The bylaw in question requires plaintiffs to obtain written consent to sue from shareholders that beneficially own at least 3 percent of company's stock before bringing their class or derivative action.
In addition to his challenge to the bylaw, investor Harry Rothenberg has filed a class-action complaint in the U.S. District Court for the Southern District of Florida, alleging that Imperial's board caused the company to file a false and misleading proxy statement by failing to disclose material information in connection with an “advisory vote” on the bylaw, according to his filing.
Last January, Rothenberg filed a complaint in a Florida state court, claiming the “draconian bylaw” was adopted to insulate Imperial directors from “shareholder redress” for violations of state and federal law and breaches of fiduciary duties.
The challenge at issue adds to the growing controversy over whether it is proper for companies to unilaterally adopt bylaws that restrict the litigation rights of shareholders.
Other types of litigation reform bylaws include ones that contain fee-shifting, forum-selection and arbitration provisions. The written-consent-before-suing bylaw, however, appears to be unique to companies controlled by Imperial chairman Phillip Goldstein and GWG Holdings Inc.
Goldstein told Bloomberg BNA that he believes the bylaw that he has pioneered is a good way to balance the interest of deterring lawyer-driven lawsuits and still allowing meritorious lawsuits. If the lawsuit is meritorious lawsuit, it should have no problem getting the “modest support” of 3 percent of shareholders, he said.

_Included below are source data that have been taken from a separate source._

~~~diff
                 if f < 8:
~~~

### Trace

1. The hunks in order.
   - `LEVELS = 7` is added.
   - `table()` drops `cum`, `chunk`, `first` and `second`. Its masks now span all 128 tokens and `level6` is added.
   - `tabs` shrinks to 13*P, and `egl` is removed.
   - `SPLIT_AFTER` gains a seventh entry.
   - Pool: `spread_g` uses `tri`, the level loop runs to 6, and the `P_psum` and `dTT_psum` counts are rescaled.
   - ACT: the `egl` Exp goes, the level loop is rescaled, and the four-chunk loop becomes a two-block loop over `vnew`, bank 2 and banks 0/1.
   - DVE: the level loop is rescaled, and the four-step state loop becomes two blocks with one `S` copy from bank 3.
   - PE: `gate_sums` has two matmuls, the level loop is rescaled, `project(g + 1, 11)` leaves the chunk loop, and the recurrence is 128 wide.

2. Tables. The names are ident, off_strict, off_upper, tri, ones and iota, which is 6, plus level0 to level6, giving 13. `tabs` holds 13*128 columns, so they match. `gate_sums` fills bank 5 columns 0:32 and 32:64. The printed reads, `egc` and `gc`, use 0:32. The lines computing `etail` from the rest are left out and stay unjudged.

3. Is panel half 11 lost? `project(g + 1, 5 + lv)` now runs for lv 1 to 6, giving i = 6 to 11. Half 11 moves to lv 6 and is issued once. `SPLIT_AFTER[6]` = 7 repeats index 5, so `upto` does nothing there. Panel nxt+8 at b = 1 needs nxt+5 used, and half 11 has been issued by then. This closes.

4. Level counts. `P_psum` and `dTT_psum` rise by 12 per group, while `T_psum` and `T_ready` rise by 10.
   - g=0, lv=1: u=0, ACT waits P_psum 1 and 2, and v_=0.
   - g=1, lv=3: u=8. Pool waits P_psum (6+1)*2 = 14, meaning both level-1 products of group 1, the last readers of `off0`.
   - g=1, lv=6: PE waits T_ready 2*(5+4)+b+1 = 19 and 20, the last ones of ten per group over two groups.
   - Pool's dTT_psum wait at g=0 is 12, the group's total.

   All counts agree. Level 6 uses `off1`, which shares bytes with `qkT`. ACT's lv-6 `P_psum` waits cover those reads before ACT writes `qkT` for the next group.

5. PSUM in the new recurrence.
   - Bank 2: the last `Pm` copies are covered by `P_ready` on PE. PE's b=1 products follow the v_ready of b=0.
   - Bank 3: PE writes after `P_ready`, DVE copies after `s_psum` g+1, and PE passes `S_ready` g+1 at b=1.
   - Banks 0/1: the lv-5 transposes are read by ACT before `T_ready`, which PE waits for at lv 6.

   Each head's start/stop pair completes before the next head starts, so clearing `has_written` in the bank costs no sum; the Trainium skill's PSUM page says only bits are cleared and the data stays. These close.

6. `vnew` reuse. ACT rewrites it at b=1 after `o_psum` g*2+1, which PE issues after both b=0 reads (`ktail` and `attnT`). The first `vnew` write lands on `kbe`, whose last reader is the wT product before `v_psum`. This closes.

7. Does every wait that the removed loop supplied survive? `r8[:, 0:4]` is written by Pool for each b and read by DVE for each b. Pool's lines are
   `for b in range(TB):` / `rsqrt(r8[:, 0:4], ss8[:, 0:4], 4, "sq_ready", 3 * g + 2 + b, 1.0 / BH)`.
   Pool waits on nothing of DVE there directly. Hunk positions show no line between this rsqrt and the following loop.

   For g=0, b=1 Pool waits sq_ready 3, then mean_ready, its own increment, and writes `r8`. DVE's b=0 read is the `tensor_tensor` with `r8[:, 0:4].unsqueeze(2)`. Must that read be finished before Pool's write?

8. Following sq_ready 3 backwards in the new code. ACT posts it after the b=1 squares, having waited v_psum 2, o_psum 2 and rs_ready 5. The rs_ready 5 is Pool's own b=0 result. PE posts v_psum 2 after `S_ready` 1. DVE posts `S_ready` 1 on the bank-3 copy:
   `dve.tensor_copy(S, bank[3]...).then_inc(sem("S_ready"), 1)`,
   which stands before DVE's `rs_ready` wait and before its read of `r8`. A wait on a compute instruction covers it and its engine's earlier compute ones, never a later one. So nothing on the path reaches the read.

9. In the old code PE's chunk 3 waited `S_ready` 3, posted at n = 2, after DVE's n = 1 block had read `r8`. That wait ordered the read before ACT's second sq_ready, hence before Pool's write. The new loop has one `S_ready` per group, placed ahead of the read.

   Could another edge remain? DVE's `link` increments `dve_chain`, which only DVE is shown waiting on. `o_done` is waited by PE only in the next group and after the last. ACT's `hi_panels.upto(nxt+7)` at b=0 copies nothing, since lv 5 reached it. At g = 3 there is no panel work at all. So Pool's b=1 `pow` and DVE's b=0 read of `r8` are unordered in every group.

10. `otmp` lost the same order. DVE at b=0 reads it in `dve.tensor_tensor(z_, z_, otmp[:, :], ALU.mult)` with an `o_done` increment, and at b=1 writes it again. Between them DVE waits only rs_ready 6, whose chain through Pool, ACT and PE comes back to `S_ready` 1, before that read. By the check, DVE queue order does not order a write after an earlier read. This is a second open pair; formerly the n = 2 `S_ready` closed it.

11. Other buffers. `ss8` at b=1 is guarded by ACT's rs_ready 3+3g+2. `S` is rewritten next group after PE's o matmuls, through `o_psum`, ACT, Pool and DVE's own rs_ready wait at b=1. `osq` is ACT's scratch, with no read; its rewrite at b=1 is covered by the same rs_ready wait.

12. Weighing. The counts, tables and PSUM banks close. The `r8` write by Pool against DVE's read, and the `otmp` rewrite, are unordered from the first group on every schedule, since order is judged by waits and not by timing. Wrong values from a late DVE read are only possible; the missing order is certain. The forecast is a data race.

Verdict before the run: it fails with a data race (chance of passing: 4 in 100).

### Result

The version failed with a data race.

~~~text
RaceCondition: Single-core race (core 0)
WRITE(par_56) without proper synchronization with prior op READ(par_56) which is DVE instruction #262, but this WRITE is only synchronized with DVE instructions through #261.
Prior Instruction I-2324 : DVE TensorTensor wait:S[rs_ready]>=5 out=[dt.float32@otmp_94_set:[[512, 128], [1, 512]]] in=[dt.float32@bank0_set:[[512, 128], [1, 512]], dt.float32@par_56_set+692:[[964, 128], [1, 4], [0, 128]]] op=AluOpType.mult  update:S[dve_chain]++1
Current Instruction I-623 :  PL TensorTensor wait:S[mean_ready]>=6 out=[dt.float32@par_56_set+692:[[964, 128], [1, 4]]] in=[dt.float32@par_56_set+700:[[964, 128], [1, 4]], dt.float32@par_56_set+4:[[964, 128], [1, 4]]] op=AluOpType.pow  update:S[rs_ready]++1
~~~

In a November statement announcing Imperial directors' adoption of the bylaw, Goldstein remarked on the “disturbing trend” of shareholders with small holdings suing companies purportedly on behalf of other shareholders or on behalf of the company.

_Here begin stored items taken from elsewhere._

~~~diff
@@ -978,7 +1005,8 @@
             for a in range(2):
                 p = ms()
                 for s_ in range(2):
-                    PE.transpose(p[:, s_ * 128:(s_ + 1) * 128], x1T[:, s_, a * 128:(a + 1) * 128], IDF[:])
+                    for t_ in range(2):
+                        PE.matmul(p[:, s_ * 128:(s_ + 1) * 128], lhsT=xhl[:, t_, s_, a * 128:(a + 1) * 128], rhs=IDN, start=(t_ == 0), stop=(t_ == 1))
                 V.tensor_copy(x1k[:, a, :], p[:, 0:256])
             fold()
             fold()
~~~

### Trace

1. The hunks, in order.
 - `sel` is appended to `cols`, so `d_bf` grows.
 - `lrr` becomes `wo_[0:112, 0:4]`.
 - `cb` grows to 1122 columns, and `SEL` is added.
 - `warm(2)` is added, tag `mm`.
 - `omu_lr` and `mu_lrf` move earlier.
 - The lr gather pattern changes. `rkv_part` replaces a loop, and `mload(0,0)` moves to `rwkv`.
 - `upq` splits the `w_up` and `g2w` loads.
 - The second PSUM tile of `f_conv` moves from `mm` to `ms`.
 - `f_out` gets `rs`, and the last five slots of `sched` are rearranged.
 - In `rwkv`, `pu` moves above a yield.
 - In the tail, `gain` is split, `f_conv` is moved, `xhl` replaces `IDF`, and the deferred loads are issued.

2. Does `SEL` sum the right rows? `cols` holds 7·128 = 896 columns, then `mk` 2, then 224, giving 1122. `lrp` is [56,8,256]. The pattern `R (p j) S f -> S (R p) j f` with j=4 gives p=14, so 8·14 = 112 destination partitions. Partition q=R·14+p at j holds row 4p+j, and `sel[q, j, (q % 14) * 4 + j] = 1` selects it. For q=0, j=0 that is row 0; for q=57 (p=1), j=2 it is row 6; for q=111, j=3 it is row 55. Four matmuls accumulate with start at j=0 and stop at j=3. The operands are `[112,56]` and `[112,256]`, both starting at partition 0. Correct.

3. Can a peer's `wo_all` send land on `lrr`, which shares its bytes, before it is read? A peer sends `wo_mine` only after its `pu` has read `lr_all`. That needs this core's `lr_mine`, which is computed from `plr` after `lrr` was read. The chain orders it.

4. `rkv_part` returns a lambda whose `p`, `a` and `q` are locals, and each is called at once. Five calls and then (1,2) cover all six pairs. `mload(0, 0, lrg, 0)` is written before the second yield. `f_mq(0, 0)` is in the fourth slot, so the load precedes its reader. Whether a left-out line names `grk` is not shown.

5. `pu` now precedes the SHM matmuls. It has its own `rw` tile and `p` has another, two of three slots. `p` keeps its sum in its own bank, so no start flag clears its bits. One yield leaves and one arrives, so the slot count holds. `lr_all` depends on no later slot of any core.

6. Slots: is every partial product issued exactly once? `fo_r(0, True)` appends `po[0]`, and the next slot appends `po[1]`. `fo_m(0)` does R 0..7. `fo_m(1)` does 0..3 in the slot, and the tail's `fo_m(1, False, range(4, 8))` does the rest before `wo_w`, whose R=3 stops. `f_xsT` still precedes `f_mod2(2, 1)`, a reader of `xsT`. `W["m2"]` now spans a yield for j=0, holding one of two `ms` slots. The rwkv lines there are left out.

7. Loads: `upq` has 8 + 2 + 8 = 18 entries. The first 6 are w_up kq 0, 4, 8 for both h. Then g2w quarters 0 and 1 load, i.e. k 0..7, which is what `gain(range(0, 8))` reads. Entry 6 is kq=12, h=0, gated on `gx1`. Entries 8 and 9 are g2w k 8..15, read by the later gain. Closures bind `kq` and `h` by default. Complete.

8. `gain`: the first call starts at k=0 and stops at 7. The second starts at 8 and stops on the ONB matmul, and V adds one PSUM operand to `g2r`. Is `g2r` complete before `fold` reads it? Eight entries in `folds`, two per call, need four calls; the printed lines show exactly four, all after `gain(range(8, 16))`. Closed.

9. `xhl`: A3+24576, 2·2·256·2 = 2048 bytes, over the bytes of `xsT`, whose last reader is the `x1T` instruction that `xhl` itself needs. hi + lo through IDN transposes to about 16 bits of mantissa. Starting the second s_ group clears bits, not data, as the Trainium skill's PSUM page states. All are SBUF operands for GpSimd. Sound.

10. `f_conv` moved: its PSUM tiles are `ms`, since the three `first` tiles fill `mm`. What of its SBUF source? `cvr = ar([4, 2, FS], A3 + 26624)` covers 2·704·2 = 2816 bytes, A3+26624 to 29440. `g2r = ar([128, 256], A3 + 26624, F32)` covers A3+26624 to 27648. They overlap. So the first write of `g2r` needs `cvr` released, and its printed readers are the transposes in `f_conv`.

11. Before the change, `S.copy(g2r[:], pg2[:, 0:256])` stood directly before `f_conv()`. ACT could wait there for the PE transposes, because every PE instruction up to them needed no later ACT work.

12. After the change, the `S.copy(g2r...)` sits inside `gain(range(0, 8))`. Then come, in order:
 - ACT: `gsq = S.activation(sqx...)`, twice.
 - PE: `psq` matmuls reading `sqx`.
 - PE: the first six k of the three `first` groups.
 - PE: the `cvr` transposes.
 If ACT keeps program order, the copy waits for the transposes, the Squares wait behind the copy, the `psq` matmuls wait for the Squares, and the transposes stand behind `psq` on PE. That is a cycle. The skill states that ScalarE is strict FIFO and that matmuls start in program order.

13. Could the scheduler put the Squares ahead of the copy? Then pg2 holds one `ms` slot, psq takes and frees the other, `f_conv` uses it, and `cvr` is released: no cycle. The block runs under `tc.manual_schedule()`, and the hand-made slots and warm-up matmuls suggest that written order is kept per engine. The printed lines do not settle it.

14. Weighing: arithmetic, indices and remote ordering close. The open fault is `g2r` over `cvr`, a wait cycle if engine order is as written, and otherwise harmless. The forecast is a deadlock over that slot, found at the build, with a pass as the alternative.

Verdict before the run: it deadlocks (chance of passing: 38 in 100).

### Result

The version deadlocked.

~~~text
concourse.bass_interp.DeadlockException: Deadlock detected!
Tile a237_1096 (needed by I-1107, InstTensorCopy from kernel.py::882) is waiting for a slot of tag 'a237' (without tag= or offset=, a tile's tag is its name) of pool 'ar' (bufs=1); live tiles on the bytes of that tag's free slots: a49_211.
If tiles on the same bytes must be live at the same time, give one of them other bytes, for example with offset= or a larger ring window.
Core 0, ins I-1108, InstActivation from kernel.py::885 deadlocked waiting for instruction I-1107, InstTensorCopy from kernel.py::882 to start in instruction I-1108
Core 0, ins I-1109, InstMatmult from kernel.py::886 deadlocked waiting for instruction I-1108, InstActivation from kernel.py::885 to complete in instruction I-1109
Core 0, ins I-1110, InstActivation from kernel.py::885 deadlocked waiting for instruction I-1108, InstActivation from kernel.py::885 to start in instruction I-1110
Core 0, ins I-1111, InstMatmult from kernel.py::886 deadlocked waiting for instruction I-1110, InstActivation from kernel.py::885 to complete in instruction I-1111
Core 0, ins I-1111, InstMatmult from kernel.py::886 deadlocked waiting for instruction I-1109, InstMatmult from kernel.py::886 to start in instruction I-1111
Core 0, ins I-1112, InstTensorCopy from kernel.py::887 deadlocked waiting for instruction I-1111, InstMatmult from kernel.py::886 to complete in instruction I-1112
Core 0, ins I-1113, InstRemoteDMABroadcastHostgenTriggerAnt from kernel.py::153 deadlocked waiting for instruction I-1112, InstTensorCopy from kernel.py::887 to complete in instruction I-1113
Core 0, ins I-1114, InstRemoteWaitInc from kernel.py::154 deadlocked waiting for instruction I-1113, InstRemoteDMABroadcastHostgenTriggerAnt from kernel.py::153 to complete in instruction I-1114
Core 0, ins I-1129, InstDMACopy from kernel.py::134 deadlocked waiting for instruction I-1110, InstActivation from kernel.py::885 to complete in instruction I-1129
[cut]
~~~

“It's kind of a cooling off period,” he said. “Lets make sure there really is some merit here. If you can convince 3 percent of the shareholders, it's probably a good [lawsuit].”
He added, “I don’t think you would have a problem getting 3 percent of the shareholders to sue Worldcom or Enron or somebody that has done something wrong.”

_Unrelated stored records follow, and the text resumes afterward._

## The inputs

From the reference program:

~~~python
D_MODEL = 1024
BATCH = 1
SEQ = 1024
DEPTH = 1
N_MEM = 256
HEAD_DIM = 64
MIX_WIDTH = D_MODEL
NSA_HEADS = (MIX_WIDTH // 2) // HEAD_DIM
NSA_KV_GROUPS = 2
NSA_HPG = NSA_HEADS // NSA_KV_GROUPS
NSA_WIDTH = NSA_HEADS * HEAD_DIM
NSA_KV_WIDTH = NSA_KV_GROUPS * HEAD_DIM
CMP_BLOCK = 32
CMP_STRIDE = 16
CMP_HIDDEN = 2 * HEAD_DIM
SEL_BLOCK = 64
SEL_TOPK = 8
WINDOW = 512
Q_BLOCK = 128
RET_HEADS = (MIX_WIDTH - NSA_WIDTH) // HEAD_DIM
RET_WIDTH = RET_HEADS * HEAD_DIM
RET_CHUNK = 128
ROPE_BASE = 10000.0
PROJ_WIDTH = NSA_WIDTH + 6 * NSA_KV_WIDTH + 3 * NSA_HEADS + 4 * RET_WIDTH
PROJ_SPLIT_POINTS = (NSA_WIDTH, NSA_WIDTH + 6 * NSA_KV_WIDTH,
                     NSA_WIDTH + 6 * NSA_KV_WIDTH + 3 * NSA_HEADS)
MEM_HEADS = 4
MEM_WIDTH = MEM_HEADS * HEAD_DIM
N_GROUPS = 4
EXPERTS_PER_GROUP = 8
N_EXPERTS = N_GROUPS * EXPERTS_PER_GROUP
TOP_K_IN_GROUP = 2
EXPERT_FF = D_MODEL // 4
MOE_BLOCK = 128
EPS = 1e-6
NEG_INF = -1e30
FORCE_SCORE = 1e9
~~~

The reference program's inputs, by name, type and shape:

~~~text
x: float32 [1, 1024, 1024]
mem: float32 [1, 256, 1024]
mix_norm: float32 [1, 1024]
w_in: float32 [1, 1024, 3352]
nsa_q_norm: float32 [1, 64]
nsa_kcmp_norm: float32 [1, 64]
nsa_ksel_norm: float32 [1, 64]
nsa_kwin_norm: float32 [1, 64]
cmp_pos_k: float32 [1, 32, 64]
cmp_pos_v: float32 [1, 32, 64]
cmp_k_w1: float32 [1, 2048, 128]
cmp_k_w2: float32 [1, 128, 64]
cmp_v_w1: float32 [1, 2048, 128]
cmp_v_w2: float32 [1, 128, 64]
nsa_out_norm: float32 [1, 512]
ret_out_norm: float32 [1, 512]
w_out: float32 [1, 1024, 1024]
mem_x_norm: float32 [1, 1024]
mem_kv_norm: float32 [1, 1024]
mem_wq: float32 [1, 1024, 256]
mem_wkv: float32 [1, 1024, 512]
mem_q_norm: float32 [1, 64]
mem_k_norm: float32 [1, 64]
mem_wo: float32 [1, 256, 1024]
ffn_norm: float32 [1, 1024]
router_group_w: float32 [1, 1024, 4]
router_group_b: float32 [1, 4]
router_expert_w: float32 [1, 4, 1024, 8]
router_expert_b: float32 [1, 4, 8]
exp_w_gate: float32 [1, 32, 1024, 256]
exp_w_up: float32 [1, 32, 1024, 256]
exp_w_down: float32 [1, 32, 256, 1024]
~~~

Like in the lawsuit originally filed in state court, the most recent complaint alleges that Imperial's directors unilaterally adopted the bylaw against a backdrop of ongoing government investigations and recent settlements. Most notably, the complaint states that the company is currently under investigation by the SEC and IRS, and it has made payments to the U.S. government and shareholders as part of the two settlement agreements.
Rothenberg claims that directors adopted the bylaw in bad faith and in breach of their fiduciary duties because they acted with the sole purpose of reducing their risk of being held liable to the company and shareholders.
“The Bylaw imposes a pre-filing requirement so onerous that it effectively guarantees that, notwithstanding the provisions of federal and state law, no class or derivative actions can be filed against Defendants or the Company, regardless of the extent of their misconduct,” the complaint states.
The plaintiff seeks a declaratory judgment pronouncing the bylaw an ultra vires act, as well as preliminary and permanent injunctions barring the bylaw's enforcement.
The new allegations in the complaint, include, among other things, that directors violated SEC rules §14a-9 and §20(a) by including false and misleading information in its April 8 proxy statement.
“The Proxy fails to disclose material information to the Company's shareholder with their ‘advisory vote' on the Bylaw,” the complaint states.
When asked about the new allegation against him and other directors, Goldstein called them “ludicrous.” Imperial tried to make its disclosures as fair as possible, including giving the plaintiff an opportunity to put in an opposition statement, he said.
Goldstein said he doesn't believe Imperial's written consent bylaw will receive the same type of push-back that other ligation reform bylaws have gotten.
Fee-shifting bylaws have been particularly controversial following ATP Tour, Inc. v. Deutscher Tennis Bund, in which the Delaware Supreme Court concluded that such bylaws can be valid and enforceable.
Provoked in large part by the ATP decision, the Delaware State Bar's Corporation Law Council proposed legislation March 6 that seeks to restrict the ability of corporations to adopt “loser pays” bylaws and also validate Delaware exclusive forum selection provision.
The bar's proposal which has received both strong praise and criticism were approved April 9 by the bar's corporation law section. The proposal, however, still must be approved by the section's executive committee; then after a legislative sponsor introduces them, the General Assembly would vote on them.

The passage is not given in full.